The San Francisco Unified School District’s decision comes amid a national movement to eliminate law enforcement from schools. (Kevin N. Hume/S.F. Examiner)

The San Francisco Unified School District’s decision comes amid a national movement to eliminate law enforcement from schools. (Kevin N. Hume/S.F. Examiner)

School board approves making SF schools police-free

Under the resolution, SFUSD will not renew its memorandum of understanding with the San Francisco Police Department

Amid a national movement to eliminate law enforcement from schools, the San Francisco Unified School District Board of Education on Tuesday night voted unanimously to declare the city’s public schools to be police-free.

Under the resolution, SFUSD will not renew its memorandum of understanding with the San Francisco Police Department and will deem its schools sanctuary spaces from law enforcement.

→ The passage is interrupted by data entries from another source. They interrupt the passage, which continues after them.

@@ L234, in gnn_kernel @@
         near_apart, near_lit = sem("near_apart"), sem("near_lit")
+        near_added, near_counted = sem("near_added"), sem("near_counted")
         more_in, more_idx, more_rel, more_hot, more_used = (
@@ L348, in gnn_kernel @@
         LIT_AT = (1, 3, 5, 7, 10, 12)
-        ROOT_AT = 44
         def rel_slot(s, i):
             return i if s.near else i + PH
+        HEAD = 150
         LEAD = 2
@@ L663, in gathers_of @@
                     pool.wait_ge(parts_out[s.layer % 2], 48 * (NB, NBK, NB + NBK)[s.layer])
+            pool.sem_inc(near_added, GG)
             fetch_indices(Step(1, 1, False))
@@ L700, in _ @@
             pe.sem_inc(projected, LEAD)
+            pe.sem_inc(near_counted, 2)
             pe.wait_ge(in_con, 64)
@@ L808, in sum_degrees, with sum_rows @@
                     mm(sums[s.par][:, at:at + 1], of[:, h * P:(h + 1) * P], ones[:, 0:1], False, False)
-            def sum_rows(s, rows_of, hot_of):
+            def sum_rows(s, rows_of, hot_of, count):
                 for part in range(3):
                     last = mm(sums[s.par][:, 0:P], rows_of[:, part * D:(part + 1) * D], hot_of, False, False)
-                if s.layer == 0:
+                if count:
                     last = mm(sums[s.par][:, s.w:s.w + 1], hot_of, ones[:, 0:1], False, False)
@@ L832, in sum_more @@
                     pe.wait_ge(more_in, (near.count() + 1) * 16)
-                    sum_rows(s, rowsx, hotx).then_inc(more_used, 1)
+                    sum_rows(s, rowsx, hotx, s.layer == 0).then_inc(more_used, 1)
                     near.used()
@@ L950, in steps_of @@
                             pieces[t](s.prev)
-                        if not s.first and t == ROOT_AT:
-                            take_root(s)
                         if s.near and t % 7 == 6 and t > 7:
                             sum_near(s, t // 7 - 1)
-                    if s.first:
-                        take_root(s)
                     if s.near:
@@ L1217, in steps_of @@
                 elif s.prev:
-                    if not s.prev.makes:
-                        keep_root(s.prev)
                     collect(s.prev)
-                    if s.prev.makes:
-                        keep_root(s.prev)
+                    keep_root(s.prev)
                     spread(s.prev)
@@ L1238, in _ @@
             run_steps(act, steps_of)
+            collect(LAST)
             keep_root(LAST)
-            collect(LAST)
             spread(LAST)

The resolution also directs staff and Superintendent Vincent Matthews to not cooperate or facilitate in the criminalization of a student, their family member or staff on campus by state, federal and local law enforcement agencies. Additionally, armed officers won’t be allowed on school grounds.

The resolution also directs that Superintendent Matthews reallocate funds previously used to pay law enforcement toward student support services, and requests that the San Francisco Police Commission create a protocol for officers that outlines what calls for service to respond to and ways to engage with students and parents.

“We did it!” Board Commissioner Alison Collins said via Twitter. She added, “But we still need all of your continued advocacy to ensure we have support for funding whole community schools and community-based violence prevention.”

The San Francisco-based organization Coleman Advocates called the board’s decision “an important step in ending the policing of black students in SF.”

Traditionally, the district has relied on SFPD School Resource Officers who provide security, conflict mediation and truancy prevention, among other services, at its schools.

In response to the board’s vote, police spokesman Sgt. Michael Andraychak said in an email, “The department has not made any decisions regarding the SRO program. We look forward to having conversations with Superintendent Matthews regarding how we implement a thoughtful transition.”